Microsoft investors are reconciling hopes for AI with concerns about quarterly cloud revenue

Microsoft shares fell nearly 4% in after-hours trading on the firm's fourth-quarter earnings report

We may earn a commission from links on this page.
Microsoft CEO Satya Nadella.
Microsoft CEO Satya Nadella has seen his company’s stock soar high on investor enthusiasm about AI
Photo: Carlos Barria (Reuters)

Microsoft shares fell more than 3% on a fiscal fourth-quarter earnings report that was heavy on optimism for artificial intelligence but light on revenue growth from the company’s workhorse cloud business.

“Every customer I speak with is asking not only how but how fast they can apply next-generation AI to address the biggest opportunities and challenges they face and to do so safely and responsibly,” Microsoft CEO Satya Nadella said on an earnings call with investors, name-checking companies from Mercedes to IKEA to Airbnb as examples of businesses using AI.


For the three months ending June, Microsoft posted total revenue of $56.2 billion, up 8% from a year ago. Revenue was driven by cloud computing services, which can be found in a range of Microsoft’s products from commercial office products to AI-related products. Microsoft Cloud’s quarterly revenue rose to $30.3 billion, up 21% year-over-year.

But Microsoft’s Azure cloud services unit showed revenue growth was below Wall Street estimates. Azure, which provides infrastructure that AI services run on, and other cloud services revenue grew 26% in the fourth quarter, compared with 27% in the previous quarter, the company reported. “It remains early when it comes to long-term cloud opportunity,” Nadella said. Amy Hood, Microsoft’s chief financial officer, said the company saw a record number of $10 million contracts for both Azure and Microsoft 365, suggesting a growing interest in AI-fueled products.


Microsoft’s stock has benefited from its AI potential

The AI hype has propelled many tech stocks this year, including Microsoft, which is up 46% so far this year.
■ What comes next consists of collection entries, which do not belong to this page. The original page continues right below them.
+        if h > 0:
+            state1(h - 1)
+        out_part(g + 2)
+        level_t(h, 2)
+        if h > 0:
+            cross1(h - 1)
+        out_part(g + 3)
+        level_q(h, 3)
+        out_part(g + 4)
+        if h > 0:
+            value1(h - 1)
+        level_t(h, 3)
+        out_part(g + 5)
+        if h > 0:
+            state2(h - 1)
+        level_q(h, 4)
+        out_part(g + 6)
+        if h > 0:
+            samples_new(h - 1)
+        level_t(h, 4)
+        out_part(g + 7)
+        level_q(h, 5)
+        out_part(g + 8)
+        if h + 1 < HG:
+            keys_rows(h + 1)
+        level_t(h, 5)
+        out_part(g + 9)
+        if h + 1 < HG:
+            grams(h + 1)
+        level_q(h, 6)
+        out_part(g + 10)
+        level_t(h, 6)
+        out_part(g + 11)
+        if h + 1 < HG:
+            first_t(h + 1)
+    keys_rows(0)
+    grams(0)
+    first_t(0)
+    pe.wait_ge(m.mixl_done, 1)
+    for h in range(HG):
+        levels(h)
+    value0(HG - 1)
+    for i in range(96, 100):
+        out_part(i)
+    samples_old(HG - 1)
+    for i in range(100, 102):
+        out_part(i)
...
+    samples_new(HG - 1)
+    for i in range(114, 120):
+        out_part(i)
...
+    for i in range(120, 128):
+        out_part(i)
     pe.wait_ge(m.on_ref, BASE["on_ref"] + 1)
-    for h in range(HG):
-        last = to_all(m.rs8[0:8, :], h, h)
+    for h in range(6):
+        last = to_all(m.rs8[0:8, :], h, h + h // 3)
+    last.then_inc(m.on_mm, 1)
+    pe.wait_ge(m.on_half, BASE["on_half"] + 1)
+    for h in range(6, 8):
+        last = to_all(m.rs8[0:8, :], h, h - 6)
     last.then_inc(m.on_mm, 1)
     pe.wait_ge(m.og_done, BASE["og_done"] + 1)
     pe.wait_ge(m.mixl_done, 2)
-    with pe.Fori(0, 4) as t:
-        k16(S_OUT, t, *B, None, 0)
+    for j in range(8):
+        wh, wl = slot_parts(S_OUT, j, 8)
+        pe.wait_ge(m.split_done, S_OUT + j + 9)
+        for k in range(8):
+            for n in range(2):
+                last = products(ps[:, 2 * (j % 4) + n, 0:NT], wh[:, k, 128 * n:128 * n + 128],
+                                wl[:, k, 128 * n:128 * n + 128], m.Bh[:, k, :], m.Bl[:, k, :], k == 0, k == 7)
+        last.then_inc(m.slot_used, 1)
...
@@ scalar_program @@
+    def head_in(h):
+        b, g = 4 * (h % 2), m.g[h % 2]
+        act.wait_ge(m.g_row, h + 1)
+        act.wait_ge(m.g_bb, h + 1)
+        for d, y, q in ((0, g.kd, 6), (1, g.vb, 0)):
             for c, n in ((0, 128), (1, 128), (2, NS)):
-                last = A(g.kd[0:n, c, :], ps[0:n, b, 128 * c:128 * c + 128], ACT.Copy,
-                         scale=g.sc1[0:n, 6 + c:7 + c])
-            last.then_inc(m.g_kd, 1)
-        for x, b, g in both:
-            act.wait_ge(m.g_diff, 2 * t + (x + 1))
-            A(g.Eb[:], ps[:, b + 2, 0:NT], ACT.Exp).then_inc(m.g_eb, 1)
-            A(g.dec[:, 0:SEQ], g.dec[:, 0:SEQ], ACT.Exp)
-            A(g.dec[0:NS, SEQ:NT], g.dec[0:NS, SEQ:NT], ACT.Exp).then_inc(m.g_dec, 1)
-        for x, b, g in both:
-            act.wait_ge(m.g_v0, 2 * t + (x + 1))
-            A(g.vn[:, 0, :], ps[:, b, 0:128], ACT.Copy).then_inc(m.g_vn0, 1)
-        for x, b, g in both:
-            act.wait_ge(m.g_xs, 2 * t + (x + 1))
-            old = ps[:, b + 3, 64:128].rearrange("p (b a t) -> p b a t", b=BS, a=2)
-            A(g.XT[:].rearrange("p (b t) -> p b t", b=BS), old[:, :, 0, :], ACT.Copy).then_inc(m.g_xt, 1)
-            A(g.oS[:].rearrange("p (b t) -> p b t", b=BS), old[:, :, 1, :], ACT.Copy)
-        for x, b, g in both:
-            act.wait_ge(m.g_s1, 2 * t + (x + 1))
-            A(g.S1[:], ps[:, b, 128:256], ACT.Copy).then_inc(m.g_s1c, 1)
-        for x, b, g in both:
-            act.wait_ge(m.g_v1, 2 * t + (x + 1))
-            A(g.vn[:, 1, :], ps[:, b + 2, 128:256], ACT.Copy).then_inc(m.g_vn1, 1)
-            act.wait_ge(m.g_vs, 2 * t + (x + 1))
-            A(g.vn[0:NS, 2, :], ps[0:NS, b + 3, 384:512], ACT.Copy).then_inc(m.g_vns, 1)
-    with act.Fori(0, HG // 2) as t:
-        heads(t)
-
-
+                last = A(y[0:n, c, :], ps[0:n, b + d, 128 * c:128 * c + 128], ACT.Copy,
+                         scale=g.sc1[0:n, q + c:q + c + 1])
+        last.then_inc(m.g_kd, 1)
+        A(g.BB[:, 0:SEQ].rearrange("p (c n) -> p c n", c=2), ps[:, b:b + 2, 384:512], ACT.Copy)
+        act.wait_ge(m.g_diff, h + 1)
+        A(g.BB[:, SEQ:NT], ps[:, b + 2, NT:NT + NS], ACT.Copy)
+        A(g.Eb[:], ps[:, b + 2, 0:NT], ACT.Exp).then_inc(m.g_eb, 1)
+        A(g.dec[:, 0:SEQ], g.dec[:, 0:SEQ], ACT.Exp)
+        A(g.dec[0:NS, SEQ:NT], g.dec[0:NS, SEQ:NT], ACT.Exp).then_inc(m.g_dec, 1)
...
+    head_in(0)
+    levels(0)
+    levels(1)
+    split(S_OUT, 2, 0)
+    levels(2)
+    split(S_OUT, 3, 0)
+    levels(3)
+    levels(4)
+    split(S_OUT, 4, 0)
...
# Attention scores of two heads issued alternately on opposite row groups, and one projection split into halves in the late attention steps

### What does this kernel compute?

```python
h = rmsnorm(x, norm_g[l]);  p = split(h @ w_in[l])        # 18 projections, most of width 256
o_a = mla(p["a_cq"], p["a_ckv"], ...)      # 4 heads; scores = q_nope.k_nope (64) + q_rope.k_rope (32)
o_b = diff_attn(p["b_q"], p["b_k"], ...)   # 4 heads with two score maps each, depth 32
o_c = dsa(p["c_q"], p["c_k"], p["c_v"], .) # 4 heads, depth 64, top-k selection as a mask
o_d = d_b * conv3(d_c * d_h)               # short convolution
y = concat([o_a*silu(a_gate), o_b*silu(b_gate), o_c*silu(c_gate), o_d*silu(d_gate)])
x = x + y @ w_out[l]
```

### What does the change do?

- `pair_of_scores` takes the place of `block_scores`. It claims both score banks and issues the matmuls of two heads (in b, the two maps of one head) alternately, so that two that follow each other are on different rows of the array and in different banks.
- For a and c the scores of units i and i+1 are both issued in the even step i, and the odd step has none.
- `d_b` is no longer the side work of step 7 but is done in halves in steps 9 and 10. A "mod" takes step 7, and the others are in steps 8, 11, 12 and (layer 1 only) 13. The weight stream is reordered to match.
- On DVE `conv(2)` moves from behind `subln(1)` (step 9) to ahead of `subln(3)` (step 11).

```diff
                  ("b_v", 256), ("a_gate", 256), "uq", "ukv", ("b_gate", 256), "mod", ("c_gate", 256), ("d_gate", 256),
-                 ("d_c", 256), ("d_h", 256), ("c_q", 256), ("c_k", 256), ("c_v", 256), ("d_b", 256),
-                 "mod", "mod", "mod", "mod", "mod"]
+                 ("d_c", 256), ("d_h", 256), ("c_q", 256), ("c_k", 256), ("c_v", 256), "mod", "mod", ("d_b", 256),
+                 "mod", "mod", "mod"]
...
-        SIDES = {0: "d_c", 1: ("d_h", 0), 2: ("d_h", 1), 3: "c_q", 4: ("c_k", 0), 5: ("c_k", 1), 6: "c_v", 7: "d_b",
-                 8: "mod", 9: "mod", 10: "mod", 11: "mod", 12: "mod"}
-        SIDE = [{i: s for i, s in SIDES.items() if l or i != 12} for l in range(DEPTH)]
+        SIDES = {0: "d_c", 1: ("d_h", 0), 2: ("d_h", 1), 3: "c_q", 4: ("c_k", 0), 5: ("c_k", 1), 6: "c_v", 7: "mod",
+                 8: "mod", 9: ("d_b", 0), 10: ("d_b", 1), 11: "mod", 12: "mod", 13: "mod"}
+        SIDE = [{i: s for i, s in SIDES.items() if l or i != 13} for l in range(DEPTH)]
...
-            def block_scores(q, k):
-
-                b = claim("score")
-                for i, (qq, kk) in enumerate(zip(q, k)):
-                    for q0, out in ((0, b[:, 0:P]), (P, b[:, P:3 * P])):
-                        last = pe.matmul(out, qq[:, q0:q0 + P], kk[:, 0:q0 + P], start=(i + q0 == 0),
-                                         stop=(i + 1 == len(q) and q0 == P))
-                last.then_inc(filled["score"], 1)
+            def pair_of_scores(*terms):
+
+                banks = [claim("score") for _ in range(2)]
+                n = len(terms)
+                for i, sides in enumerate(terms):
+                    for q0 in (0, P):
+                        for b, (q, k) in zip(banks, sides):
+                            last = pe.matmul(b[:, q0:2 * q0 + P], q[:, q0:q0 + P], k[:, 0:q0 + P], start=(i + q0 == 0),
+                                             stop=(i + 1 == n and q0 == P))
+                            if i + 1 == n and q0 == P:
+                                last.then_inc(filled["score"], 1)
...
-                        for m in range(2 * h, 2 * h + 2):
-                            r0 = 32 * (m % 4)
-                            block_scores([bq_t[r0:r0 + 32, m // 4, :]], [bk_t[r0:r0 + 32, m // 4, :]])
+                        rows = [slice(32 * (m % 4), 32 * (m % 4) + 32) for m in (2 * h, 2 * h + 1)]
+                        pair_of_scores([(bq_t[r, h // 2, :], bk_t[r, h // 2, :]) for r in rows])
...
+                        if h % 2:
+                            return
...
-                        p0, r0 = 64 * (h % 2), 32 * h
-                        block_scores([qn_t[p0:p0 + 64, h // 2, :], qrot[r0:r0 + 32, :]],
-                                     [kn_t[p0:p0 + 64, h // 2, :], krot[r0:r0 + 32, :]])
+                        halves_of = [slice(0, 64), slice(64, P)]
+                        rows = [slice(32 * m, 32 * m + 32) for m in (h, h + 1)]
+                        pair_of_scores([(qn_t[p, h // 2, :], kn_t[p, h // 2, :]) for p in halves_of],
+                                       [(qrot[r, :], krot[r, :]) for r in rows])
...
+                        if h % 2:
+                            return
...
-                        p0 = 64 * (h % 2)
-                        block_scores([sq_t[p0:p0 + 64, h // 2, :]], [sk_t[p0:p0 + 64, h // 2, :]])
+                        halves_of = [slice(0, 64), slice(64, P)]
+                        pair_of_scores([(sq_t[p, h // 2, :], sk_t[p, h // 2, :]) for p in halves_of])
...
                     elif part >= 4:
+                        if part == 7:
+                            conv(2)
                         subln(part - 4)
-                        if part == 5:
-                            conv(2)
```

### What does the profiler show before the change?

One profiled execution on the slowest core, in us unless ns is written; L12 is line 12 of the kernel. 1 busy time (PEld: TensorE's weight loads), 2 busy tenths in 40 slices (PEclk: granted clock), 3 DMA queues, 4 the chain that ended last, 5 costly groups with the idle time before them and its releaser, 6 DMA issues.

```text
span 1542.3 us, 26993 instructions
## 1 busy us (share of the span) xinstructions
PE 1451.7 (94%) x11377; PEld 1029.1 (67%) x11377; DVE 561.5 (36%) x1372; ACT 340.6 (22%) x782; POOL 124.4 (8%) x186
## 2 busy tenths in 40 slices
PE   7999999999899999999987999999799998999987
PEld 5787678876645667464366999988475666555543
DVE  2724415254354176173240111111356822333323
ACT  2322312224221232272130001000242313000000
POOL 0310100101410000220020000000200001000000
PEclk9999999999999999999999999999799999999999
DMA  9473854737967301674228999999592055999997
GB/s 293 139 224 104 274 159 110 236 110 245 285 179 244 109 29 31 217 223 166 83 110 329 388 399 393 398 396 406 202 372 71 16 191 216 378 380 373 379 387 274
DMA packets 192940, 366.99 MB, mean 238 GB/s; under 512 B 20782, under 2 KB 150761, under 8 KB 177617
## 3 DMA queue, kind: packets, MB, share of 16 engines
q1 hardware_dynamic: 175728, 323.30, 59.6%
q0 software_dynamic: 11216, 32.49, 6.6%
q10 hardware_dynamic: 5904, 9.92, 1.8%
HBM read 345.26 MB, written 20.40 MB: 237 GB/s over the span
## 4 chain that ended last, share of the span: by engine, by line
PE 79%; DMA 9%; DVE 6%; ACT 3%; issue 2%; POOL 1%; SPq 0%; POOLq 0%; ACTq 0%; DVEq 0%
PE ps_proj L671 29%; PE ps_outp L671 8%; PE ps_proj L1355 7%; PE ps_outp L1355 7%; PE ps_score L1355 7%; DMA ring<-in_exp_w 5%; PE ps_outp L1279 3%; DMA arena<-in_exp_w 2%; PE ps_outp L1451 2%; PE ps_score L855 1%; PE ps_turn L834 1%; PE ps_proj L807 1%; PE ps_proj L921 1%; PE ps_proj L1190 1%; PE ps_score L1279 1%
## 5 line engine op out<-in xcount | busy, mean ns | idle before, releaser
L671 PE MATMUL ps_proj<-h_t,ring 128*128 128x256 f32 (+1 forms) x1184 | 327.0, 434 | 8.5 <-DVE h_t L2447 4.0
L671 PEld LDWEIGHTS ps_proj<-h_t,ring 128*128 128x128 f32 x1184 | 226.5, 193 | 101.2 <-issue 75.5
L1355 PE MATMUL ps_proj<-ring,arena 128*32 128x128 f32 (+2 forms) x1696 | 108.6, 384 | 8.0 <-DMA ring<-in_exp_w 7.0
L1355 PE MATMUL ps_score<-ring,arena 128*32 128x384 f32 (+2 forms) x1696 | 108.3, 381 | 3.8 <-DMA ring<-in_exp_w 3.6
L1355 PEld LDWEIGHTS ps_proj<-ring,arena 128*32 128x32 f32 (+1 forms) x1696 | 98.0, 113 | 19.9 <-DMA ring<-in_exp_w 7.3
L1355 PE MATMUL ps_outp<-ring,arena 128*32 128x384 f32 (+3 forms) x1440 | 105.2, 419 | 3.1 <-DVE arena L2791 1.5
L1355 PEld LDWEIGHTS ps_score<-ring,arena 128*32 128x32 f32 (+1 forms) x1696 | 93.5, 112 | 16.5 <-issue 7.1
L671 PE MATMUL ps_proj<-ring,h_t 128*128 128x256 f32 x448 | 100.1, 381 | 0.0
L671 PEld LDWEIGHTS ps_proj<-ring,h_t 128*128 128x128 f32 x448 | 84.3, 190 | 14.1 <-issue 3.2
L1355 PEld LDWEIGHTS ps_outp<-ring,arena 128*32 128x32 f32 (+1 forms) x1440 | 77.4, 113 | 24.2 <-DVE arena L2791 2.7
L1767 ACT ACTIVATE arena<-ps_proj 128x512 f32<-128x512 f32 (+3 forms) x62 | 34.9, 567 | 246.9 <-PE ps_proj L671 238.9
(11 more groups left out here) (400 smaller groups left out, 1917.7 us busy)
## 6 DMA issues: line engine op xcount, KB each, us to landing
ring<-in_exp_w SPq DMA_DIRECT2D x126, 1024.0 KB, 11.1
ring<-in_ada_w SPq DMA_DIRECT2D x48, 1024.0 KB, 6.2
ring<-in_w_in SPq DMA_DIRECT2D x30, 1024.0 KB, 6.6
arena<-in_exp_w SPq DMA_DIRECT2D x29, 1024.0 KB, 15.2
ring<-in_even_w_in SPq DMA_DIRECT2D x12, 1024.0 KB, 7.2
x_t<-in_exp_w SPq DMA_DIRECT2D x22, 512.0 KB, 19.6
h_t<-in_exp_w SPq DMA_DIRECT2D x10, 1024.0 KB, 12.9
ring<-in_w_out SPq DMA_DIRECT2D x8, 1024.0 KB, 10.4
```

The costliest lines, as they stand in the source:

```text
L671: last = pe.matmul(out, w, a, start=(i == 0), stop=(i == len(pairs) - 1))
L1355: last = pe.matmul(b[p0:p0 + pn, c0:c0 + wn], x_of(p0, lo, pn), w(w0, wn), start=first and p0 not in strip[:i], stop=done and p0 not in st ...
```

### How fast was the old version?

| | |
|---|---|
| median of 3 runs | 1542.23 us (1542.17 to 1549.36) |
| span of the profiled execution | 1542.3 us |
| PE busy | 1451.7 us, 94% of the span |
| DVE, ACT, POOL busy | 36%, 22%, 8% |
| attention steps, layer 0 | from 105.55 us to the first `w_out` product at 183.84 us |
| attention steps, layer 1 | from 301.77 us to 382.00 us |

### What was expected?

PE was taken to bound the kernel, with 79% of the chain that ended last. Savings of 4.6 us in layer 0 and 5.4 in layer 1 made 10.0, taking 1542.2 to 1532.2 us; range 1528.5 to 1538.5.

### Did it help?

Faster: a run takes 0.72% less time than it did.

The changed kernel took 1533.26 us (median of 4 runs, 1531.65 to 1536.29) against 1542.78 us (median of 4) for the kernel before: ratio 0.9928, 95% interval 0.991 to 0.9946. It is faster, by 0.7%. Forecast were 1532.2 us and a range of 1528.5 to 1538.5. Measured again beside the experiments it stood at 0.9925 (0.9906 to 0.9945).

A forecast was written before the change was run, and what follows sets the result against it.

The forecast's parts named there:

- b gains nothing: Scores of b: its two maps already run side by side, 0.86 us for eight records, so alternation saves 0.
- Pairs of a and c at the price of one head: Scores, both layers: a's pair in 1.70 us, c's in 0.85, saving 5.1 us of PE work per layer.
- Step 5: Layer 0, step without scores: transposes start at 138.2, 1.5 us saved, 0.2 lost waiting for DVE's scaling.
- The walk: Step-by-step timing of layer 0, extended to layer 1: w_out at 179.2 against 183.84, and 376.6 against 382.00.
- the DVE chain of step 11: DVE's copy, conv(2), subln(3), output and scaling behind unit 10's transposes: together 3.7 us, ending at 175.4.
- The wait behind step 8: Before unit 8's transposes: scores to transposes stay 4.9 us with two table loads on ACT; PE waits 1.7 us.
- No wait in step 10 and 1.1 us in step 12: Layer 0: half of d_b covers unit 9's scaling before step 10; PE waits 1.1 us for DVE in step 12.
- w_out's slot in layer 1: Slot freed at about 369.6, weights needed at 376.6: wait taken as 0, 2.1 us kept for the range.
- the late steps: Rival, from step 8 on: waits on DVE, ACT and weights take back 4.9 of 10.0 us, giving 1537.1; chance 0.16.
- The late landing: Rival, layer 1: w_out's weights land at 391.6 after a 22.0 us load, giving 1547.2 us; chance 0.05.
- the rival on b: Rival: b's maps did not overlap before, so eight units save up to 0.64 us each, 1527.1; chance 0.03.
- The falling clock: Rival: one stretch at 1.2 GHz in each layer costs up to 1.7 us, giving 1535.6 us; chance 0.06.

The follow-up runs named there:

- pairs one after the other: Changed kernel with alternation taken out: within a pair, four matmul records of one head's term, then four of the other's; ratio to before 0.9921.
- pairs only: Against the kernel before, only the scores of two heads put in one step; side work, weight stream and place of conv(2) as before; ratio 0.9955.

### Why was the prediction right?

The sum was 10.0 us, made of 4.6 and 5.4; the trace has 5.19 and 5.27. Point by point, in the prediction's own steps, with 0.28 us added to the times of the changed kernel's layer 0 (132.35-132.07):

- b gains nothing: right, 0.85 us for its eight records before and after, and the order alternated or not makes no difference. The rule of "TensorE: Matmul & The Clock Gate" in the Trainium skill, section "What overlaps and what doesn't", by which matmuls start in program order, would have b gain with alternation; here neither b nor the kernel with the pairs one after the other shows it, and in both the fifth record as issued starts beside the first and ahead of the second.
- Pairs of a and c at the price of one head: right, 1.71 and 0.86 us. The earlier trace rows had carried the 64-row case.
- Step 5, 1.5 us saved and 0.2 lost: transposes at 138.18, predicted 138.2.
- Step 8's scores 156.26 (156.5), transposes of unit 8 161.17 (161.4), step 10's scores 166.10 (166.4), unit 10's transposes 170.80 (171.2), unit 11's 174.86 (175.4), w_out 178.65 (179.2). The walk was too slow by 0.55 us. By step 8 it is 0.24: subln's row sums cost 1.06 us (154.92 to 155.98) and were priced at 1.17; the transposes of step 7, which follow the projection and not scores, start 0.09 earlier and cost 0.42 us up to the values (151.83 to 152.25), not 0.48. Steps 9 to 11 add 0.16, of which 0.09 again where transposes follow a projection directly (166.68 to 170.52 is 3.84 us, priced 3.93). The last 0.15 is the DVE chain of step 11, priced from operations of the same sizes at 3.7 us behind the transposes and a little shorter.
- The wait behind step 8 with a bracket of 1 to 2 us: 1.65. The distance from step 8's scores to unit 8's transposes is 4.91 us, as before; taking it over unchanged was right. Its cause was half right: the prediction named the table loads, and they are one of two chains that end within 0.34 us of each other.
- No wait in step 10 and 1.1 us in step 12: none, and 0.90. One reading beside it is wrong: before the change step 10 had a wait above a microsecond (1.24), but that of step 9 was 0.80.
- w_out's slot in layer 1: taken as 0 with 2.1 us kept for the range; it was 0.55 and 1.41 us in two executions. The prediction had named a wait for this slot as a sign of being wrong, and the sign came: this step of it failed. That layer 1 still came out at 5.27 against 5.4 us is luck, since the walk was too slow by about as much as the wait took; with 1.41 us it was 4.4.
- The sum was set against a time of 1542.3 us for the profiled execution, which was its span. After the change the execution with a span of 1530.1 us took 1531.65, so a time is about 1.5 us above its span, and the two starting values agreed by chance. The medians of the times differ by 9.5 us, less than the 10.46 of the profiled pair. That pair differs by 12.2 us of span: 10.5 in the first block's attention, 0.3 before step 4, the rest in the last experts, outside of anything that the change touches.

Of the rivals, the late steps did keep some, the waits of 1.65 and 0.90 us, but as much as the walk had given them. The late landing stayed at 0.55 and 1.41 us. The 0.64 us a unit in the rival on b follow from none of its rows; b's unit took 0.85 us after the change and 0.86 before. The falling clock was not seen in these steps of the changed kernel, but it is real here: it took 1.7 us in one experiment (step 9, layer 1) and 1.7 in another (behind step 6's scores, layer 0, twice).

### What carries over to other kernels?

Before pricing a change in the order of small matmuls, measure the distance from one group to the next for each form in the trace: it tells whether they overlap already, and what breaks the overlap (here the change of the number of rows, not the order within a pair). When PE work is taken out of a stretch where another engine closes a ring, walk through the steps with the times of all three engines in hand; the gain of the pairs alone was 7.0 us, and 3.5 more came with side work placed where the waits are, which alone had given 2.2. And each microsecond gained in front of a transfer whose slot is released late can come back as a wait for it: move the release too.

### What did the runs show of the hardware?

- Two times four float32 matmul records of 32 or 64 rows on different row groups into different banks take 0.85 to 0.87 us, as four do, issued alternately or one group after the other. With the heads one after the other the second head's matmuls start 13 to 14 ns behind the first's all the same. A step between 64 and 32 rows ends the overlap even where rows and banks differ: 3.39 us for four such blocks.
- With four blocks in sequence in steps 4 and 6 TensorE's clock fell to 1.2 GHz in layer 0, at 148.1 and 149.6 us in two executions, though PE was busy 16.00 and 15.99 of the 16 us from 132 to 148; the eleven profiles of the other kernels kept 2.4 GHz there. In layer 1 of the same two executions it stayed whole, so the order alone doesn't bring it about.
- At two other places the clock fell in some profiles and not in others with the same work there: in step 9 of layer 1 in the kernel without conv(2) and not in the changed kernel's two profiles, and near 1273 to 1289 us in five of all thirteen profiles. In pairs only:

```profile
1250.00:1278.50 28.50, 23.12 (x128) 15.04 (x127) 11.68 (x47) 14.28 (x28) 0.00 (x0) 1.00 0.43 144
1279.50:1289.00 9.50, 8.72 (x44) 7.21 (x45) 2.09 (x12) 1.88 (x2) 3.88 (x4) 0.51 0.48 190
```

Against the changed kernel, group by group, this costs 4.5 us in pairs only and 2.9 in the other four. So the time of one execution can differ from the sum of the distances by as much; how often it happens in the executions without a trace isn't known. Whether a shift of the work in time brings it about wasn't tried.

Investors were eyeing Microsoft’s earnings to determine whether the optimism has been warranted.

Microsoft, which invested more than $10 billion into OpenAI, said it plans to charge businesses $30 per user for the use of its AI copilot to help analyze data in Excel and summarize meetings in Teams. Earlier in the year, the company announced it will add ChatGPT to its Office tools and its Bing internet search brand.

The opportunity for Microsoft is big. Hood told investors that for the full year of 2024, the company expects Azure and other cloud services revenue to grow another 25% to 26%.


Growth from Microsoft’s AI products will be gradual

The AI future, however long it takes to materialize, will be costly, as generative AI tools require servers with specialized chips. Hood said Microsoft expects to increase capital expenditures in each quarter of 2024 as it scales to “meet demand signals” from customers. “Even with strong demand and a leadership position, growth from our AI services will be gradual as Azure AI scales and our copilots reach general availability dates,” said Hood. For investors, the question right now is not how much the world uses AI but when.